Science Shorts, Edition #1
A new ICJS newsletter series exploring many fields of research simultaneously with short-form summaries.
A New Newsletter Series
With this new series, our goals are to:
Provide a quick start for ICJS members to read and write about scientific research
Explore the key projects, questions, and approaches in different fields
Promote the exchange of ideas between different disciplines and help students rapidly identify fields of research and specific research projects that are of personal interest.
Want to contribute? It’s easy - just enter your summary draft into this Google Form [Click Here]
Each summary is roughly 1-200 words and is based on either a popular science article (for example, from the website ScienceDaily), or an academic publication from any field.
We recommend starting with the pop science articles and working your way up to reading and writing about academic publications over time. For guidance on reading the scientific literature, check out our science communication checklist.
Once you submit a draft, we will review and work it into an upcoming edition.
Research Review, Neuroscience
By Lukas Abraham (Suncoast Community High School)
Researchers at the University of Michigan, the Weizmann Institute of Science, and the University of Pennsylvania have pioneered the first stem cell culture method capable of comprehensively modeling the early stages of the human central nervous system.
SOURCE: Human stem cells coaxed to mimic the very early central nervous system (ScienceDaily, February 2024)
The new method can generate a 3D human organoid that encompasses all three regions of the embryonic brain (forebrain, midbrain, hindbrain) and spinal cord, a significant advancement over prior models that only replicated parts of the central nervous system or were less well organized.
To build the model, the researchers adhered a row of stem cells onto a microfluidic chip, then guided their growth with a three-dimensional gel and chemical signals.

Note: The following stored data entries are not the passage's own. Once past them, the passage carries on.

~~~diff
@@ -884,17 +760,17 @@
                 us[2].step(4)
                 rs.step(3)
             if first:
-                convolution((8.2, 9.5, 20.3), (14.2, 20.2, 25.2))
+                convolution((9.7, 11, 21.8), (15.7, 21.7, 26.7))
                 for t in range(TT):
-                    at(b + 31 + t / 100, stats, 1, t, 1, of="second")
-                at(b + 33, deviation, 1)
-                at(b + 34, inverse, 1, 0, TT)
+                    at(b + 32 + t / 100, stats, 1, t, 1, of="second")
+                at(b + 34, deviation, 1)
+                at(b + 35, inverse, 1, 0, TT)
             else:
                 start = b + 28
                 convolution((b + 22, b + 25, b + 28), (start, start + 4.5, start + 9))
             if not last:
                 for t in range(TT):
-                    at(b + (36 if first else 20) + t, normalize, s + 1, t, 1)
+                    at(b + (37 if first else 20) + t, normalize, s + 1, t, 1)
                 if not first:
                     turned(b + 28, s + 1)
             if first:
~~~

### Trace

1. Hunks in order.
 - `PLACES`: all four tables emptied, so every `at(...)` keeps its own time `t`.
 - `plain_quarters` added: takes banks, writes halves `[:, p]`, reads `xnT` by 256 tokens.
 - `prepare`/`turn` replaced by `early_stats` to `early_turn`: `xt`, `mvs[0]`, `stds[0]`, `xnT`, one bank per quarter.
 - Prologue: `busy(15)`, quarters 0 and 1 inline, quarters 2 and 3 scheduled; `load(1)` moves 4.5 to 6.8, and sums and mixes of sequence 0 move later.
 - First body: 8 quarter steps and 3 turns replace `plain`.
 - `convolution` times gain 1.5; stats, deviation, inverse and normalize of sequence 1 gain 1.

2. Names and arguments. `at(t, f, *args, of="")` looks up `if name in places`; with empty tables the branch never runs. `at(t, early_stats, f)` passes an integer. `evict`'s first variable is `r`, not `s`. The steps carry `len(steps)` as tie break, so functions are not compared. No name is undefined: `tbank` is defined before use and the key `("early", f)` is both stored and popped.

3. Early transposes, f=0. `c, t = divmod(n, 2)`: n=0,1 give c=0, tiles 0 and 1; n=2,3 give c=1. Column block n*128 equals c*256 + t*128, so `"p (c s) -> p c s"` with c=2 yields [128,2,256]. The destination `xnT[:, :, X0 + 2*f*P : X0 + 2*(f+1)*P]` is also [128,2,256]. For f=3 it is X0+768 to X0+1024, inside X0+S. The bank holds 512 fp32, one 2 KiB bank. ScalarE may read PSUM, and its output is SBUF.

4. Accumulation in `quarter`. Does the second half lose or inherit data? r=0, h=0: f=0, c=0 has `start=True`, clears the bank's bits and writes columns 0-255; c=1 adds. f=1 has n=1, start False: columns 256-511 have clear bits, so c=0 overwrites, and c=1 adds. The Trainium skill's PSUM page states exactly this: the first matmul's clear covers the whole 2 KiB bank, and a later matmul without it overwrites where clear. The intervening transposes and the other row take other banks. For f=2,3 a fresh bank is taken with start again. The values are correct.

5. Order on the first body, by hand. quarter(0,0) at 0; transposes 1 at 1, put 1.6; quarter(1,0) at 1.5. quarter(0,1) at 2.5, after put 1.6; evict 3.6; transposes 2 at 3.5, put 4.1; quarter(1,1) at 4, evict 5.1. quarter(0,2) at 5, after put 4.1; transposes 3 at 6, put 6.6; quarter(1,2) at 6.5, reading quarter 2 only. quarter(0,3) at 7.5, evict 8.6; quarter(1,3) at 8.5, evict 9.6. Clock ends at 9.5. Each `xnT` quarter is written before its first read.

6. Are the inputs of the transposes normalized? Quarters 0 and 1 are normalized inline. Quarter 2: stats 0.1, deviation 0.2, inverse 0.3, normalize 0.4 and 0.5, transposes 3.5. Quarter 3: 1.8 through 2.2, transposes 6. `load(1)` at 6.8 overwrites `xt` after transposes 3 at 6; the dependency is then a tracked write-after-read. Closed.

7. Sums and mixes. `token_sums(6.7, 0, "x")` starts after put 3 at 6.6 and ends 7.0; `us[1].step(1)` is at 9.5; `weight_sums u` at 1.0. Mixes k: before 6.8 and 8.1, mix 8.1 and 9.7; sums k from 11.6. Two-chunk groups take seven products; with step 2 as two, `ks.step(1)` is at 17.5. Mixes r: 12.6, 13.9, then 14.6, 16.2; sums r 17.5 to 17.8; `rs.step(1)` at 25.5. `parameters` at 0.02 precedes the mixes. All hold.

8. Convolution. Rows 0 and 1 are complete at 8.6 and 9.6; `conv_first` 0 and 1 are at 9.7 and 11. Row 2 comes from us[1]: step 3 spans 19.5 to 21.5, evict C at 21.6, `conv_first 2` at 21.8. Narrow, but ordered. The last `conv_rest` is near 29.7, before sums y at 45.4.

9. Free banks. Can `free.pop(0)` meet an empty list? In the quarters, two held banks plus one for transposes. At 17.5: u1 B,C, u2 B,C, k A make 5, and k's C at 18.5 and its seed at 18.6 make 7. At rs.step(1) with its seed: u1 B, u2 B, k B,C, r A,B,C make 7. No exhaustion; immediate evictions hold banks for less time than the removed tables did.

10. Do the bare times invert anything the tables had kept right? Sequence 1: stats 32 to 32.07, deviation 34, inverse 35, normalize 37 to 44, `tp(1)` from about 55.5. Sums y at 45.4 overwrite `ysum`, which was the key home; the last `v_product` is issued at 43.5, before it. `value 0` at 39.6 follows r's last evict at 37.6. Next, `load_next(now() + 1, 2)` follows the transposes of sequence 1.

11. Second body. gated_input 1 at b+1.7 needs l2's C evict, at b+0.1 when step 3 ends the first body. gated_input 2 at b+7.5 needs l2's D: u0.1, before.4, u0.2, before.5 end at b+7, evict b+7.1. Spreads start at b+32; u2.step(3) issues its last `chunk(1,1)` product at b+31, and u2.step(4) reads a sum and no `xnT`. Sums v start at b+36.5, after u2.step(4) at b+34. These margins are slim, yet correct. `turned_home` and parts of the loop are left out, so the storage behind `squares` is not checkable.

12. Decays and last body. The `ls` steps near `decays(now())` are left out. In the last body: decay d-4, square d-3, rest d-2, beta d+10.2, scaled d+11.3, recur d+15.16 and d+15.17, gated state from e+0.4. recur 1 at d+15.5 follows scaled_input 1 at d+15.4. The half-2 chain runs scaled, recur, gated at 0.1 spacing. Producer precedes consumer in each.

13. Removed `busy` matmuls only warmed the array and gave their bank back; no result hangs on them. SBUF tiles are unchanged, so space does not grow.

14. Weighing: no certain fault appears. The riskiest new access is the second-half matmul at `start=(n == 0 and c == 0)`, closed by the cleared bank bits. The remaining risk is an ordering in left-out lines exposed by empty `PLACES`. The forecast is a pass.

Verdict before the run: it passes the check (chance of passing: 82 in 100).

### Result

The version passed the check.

This process successfully mimicked the organization and differentiation seen in embryonic development.
This new method of brain organoid production opens new avenues for studying human brain development and developmental brain diseases, albeit with limitations such as the inability to model neural tube closure disorders like spina bifida. The organoid system can also be used for laboratory testing of drugs that act on the brain. Moving forward, the researchers aim to enhance the model's complexity, potentially incorporating peripheral nerves and functional neural circuitry.
Research Review, Environmental Health
By Noel Chazhur (Suncoast Community High School)
Scientists at the University of Technology Sydney have discovered a link between tiny magnetic particles called magnetite and the development of Alzheimer’s disease.
SOURCE: Tiny magnetic particles in air pollution linked to development of Alzheimer's (ScienceDaily, February 2024)
Magnetite particles are released into the atmosphere via air pollution. Alzheimer’s disease leads to memory loss and cognitive decline and impacts millions worldwide. Lifestyle factors are thought to play a major role, but scientists are still working out how different lifestyle factors influence risk for the disease and to what extent.
The research team analyzed the impact of magnetite on brain health by examining its effects on mice and human neuronal cells in the laboratory. The researchers found that magnetite prompted the human neuronal cells to react with an inflammation and oxidative stress response. And in mice, magnetite led to the loss of neuronal cells in the hippocampus and the somatosensory cortex. Exposure to magnetite also caused increased levels of stress and anxiety in the lab mice.
Importantly, these effects were more acute in mice genetically predisposed to Alzheimer’s disease. The genetically predisposed mice also experienced the increased formation of amyloid plaques, a hallmark of Alzheimer’s disease progression.
These findings put further emphasis on the importance of clean air. They urge people to reduce their exposure to air pollution and for policymakers to regulate the release of magnetite (it is found in vehicle exhaust, wood fires, and coal-fired power stations, among other sources). Future research will analyze the specific molecular mechanisms by which magnetite damages the brain, potentially identifying new targets for therapeutic intervention.